FIG. 10 shows the respective values stored in each of the mask,
delta and sum registers for each pixel group 0-4 at the start of a
display cycle. These values are repeated in the top box of FIG. 12.
The next four boxes show the values of these same registers,
respectively, after frame 1, after frame 2, after frame 3, and
after frame 4, as displayed on display 10. FIG. 11 visualizes
frames 1-4.
A PREFERRED MODE OF IMPLEMENTATION
Note that this disclosure only implements the ADDRESS GENERATOR 12
portion of a video display system. As such, any implementation of
this ADDRESS GENERATOR 12 needs to also define the other component
parts, as well as any interaction between them. Most of this can be
inferred from the block diagram of FIG. 1. However, a few
additional comments are needed to supplement this diagram in order
to describe a preferred mode of implementation.
In such a system, a PLAY RATE CONTROLLER 25 is implemented. This
PLAY RATE CONTROLLER 25 simply monitors some periodic signal,
preferably the vertical synchronization signal from the VD
CONTROLLER 24 to be able to mark time. This PLAY RATE CONTROLLER 25
will also have a register which programs the desired update rate of
the display. This register will be programmed with the desired
number of vertical sync cycles to be used for each displayed frame.
Legal values will be from 1 to some upper number. A value of 1
essentially asks for a new frame to be displayed with each vertical
sync period. Higher values will cause a proportionately lower
update rate. A signal called FRAME REQUEST will be generated from
this PLAY RATE CONTROLLER 25 for each update cycle. If a value of 0
is programmed into the update rate register, then the autostatic
generation of a FRAME REQUEST signal should be defeated. However,
by access to a control register called the MANUAL FRAME REQUEST
register within the PLAY RATE CONTROLLER, the CPU has the ability
to manually trigger the REQUEST signal.
This FRAME REQUEST signal should be passed to the main STATE
MACHINE (not shown). The STATE MACHINE should, with each valid
FRAME REQUEST, cause the ADDRESS COUNTER 14 to generate its
sequence of addresses to address the MAPPING RAM 20 in a rasterized
order. The PIXEL DESCRIPTORs thus generated will be passed through
the ADDRESS MANAGER 22 and on to the FRAME BUFFER 26, where the
pixels are fetched and stored in a VIDEO DISPLAY BUFFER 28,30. At
this time, the STATE MACHINE will assert the ADVANCE bit if the
AUTO PLAY mode is enabled, and do this for each of the possible
PIXEL GROUPs implemented in the system. This will cause all of the
respective registers in the ADDRESS MANAGER 22 for each PIXEL GROUP
to be updated to the next appropriate value. At this time, the
STATE MACHINE should also switch the VIDEO DISPLAY BUFFER 28,30
with the other VIDEO DISPLAY BUFFER 28,30 so that the new data can
be displayed. Coincident with this, a TRANSFERRED INTERRUPT is
generated to notify the CPU 18.
The CPU 18 then simply needs to initialize the MASK, DELTA, and SUM
registers 34, 36, 38 as required, set up the UPDATE RATE register
of the PLAY RATE CONTROLLER 25 as desired, and initially configure
the MAPPING RAM 20. As soon as this is done, and if AUTO PLAY mode
is enabled, then the CPU 18 no longer has to intervene in the
entire operation. It may, of course, monitor the FRAME TRANSFERRED
INTERRUPT to keep abreast of the display.

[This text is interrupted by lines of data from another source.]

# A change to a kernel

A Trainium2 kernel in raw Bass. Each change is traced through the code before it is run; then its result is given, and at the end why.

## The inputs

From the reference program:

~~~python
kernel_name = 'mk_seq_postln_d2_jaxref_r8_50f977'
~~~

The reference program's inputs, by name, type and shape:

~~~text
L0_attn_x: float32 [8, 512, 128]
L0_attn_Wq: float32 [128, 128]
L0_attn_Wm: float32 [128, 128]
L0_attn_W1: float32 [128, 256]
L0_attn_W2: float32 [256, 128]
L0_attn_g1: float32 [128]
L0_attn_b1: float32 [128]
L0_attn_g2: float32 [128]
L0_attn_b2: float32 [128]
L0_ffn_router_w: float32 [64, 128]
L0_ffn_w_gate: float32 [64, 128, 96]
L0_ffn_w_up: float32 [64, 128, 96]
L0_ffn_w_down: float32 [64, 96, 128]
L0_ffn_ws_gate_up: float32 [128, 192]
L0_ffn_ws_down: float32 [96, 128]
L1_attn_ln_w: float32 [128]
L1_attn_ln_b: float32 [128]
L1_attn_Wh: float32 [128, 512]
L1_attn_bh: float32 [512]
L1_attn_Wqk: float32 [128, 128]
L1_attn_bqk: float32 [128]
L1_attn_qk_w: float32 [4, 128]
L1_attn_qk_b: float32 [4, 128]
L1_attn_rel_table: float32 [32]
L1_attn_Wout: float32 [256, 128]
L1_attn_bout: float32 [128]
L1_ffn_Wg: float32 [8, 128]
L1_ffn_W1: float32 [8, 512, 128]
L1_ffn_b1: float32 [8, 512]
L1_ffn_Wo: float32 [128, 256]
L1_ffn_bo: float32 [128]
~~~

To implement non-uniform update rates, such as when single-stepping
frames in response to a user key input, the CPU 18 has several
choices, all of which involves programming the UPDATE RATE register
to 0. The CPU 18 can put the ADDRESS MANAGER 22 into the NOT AUTO
PLAY and NOT FRAME ADVANCE mode, and simply program the MASK
register 36 to the desired value of each new frame, followed by an
access to the MANUAL FRAME REQUEST register. Alternatively, the CPU
18 can use the AUTO PLAY and NOT FRAME ADVANCE mode, and program
the MASK register 36 to the desired value, and the DELTA register
34 to 0. For each desired frame, the CPU 18 simply writes the
desired value to the SUM register 38, and accesses the MANUAL FRAME
REQUEST register.
The previous two methods has the advantage of allowing for a
completely random access to frames. However, if the sequence of
frames is uniform, but the update rate is not, the CPU 18 can use
the AUTO PLAY and NOT FRAME ADVANCE mode, program the MASK register
36 to the appropriate value, the DELTA register 34 to the desired
frame increment, and the SUM register 38 to the initial frame
number. Thereafter, for each frame requested, the CPU 18 only needs
to access the MANUAL FRAME REQUEST register. All frame to frame
calculations will be automatically handled by the ADDRESS MANAGER
22.
TECHNICAL ADVANTAGE
This invention has applicability in the display of images on a
video monitor, and especially in the multiple format display of
multiple format source video images. The invention allows for the
display of complex, multi-format sequences of video data without
any intervention by the host CPU, save for the initial
configuration of the sub-system. Through the software interface
running on the host CPU, the user of the system can configure the
display layout in terms of both the physical layout of the screen
for any given displayed composite image (i.e., a display where
multiple logical screens are displayed), as well as individual
temporal characteristics for each logical screen within the
composite image (i.e., the ability to control how each logical
screen sequences the frame during playback. For example, one
logical screen may display a still-frame, while another logical
screen displays at a given playback rate, while a third logical
screen smoothly scrolls into successive frames.)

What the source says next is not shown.